For a few, the South Bronx program supports their theory that Mr. Chavez aspires to be like the Cuban leader, Fidel Castro. In the past, Mr. Castro has used Harlem as an occasional stage to promote his government and simultaneously thumb his nose at America.
Gabriel Duran, 47, a Venezuelan immigrant and owner of a Manhattan-based computer consulting company, said some Chavez critics here have dubbed their country “Venecuba.”
A psychotherapist who moved from Venezuela 20 years ago, and who has many Venezuelan patients, Emma Matos, said some of the newer arrivals have come fleeing the “specter” of Fidel Castro.
Although she declined to discuss her own views on Mr. Chavez, she said, “I know some families who came because they were feeling afraid of losing their rights,” adding that a few of her patients are Cuban-Venezuelans who had previously fled Cuban communism.
The leader of a branch of the national anti-Chavez group Civil Resistance of Venezuelans in the Exterior, Eglys Broslat, 55, said she turned to the Cuban-American community several years ago for advice on organizing protests against Mr. Chavez. At first, they were able to gather hundreds of Venezuelans and Cubans alike to stage rowdy demonstrations.
Yet as the number of Venezuelans has grown, Ms. Broslat said participation in the anti- Chavez protests has waned. At a demonstration this month in front of the Venezuelan Consulate — which did not respond to several requests for comment for this article — she said only 20 people showed up.
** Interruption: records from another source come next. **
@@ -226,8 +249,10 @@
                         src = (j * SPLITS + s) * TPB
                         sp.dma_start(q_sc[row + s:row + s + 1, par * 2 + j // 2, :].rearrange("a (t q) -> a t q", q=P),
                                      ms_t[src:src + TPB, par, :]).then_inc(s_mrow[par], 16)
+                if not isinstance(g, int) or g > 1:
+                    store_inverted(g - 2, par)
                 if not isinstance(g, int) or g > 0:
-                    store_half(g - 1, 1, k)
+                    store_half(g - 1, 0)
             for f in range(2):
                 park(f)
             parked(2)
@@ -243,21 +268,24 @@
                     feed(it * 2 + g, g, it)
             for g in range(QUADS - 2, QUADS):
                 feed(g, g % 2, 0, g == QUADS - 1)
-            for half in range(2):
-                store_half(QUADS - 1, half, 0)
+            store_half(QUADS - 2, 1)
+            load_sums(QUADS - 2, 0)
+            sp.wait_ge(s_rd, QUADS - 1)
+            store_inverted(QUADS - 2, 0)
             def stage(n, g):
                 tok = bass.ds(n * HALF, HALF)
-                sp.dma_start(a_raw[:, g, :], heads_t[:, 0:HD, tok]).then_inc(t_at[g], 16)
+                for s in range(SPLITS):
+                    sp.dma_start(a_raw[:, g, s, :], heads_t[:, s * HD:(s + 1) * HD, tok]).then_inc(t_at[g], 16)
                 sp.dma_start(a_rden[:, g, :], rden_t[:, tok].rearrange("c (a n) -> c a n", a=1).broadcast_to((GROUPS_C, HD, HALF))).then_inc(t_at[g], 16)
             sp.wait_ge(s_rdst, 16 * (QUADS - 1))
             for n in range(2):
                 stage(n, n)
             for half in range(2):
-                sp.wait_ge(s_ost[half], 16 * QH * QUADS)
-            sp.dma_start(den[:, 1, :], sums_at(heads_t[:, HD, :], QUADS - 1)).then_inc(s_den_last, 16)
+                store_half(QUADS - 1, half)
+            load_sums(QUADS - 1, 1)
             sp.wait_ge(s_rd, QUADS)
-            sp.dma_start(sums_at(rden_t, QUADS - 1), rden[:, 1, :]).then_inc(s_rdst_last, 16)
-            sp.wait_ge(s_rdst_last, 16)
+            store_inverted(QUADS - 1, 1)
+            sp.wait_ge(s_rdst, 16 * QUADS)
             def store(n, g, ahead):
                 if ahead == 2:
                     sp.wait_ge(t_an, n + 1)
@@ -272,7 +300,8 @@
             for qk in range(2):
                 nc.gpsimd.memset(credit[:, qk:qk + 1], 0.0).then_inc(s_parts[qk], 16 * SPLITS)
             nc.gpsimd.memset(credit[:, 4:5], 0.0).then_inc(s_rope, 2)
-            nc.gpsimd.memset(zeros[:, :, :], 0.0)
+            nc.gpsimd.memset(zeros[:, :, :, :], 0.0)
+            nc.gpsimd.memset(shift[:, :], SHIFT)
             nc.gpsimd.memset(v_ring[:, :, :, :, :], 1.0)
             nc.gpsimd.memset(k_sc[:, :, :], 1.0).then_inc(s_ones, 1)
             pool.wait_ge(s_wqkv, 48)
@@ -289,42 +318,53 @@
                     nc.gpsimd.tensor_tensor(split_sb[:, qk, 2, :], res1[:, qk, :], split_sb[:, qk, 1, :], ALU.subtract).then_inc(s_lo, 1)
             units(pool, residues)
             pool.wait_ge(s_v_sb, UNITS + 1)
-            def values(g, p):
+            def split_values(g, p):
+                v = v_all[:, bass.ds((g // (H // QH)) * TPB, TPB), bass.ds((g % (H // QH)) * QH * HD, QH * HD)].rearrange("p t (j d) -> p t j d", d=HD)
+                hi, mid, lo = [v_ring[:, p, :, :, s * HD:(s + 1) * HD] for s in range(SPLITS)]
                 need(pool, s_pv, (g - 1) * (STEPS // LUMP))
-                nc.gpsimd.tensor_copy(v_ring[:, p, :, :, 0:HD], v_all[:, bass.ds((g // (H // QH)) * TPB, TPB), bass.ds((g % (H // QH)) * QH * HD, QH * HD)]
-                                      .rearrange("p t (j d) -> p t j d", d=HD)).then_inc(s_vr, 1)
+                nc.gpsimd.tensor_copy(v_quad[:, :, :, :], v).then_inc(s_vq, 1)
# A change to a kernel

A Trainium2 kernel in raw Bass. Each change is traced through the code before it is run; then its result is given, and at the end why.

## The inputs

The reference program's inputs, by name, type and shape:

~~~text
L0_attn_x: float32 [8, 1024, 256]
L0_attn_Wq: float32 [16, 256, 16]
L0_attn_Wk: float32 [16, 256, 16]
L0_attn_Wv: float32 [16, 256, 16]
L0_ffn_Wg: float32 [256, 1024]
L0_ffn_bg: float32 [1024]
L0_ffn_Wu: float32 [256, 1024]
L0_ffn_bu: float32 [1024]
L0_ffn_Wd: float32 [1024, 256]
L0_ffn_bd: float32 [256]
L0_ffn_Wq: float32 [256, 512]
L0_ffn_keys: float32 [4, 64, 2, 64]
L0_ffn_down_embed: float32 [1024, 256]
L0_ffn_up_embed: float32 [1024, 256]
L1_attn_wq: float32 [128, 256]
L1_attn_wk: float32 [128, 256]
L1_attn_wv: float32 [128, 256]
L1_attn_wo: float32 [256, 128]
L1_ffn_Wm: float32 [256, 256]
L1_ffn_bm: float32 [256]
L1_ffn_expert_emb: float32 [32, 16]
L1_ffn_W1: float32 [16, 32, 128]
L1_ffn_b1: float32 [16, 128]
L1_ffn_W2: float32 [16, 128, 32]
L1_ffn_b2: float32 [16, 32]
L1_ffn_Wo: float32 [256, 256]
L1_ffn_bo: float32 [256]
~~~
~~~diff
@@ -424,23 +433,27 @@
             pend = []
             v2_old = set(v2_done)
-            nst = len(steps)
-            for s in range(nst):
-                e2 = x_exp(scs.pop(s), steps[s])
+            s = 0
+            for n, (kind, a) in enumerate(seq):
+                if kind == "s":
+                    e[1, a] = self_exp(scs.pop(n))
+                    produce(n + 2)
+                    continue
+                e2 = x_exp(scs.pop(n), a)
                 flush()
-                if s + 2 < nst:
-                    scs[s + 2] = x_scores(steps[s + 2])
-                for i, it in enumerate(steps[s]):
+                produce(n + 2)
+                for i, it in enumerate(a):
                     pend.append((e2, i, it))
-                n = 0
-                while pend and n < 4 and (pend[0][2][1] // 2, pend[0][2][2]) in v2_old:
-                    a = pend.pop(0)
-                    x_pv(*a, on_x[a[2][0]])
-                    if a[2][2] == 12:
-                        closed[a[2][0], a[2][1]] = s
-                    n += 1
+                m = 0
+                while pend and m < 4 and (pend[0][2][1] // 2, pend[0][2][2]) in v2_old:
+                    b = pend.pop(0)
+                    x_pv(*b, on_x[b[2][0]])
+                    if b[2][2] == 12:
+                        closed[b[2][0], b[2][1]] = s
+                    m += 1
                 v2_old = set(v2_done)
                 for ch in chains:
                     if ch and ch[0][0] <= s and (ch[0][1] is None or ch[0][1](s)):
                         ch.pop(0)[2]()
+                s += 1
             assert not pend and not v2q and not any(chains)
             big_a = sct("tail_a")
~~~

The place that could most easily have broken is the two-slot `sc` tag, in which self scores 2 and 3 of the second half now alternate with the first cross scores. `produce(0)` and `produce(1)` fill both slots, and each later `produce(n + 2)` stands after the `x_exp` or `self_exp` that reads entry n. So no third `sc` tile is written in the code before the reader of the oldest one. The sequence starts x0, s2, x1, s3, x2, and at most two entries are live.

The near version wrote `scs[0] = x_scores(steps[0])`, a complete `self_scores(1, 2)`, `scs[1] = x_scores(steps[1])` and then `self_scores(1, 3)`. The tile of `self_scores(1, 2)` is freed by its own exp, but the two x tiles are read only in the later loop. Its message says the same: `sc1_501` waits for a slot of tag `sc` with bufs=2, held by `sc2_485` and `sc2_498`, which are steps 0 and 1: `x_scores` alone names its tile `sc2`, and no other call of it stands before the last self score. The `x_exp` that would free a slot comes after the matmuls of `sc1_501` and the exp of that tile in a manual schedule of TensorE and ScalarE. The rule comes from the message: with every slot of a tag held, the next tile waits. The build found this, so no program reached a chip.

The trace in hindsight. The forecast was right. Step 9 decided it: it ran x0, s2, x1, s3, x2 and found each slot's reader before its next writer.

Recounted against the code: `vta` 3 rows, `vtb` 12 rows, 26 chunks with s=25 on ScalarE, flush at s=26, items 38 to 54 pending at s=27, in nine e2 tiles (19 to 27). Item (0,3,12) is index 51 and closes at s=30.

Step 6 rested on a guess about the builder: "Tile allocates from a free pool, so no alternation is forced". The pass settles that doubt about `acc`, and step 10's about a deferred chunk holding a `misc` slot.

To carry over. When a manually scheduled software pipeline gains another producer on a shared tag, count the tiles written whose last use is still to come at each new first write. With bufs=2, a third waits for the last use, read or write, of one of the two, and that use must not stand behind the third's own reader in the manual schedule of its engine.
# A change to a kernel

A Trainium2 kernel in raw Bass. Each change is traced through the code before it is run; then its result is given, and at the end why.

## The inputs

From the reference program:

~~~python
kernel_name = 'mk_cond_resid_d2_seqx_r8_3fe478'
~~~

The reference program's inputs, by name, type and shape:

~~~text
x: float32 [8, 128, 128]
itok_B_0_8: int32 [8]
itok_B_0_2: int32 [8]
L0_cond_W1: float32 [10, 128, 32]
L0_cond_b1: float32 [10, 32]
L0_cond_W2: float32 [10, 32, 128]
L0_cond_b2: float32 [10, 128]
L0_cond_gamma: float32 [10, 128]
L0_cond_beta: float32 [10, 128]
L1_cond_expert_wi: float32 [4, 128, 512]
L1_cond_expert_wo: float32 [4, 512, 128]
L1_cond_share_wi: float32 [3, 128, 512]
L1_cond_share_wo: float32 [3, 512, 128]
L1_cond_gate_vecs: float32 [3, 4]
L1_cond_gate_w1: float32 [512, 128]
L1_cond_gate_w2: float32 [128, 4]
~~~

Ms. Broslat said she is not sure why the influx of Venezuelans, most from the middle and upper classes that are largely antagonistic to the Chavez administration, has not helped fuel her movement, although the scattering of Venezuelan arrivals across the city doesn’t help, she said. There is a small enclave of Venezuelans in the Jackson Heights section of Queens, but Venezuelans interviewed for this article also lived in the Upper East Side, Forest Hills, East Harlem, and Windsor Terrace.
“There’s no neighborhood. Venezuelans, they live everywhere. They don’t have a community like Dominicans or Colombians,” Ms. Broslat said.
Some may be afraid to speak out. Several people interviewed for this article declined to discuss Mr. Chavez, saying they feared a backlash against relatives back home.
In addition, many of the newest arrivals are young Venezuelan artists and students who may be more ambivalent about their homeland and the changes taking place there.
“Chavez, at the beginning, he was doing a great job, we were like wow, we are going to have a new Venezuela,” Ms. Villalobos, who now designs jewelry and sells it to boutiques and her friends, said.
One of her brothers, who trained as a lawyer, has been unable to find work in Venezuela, while another brother who studied interior design has barely kept afloat. She said increases in crime and poverty have transformed her country into an unfamiliar place that no longer feels like home.
Nevertheless, when Mr. Chavez began the South Bronx oil program, Ms. Villalobos signed up. She even traveled with a group of Bronx families on a trip to Venezuela as a translator to thank Mr. Chavez for his generosity, where she met the president herself.
“It’s not that I don’t agree with what he’s doing,” she said. “But then he started getting crazy — like helping other countries, instead of helping us.”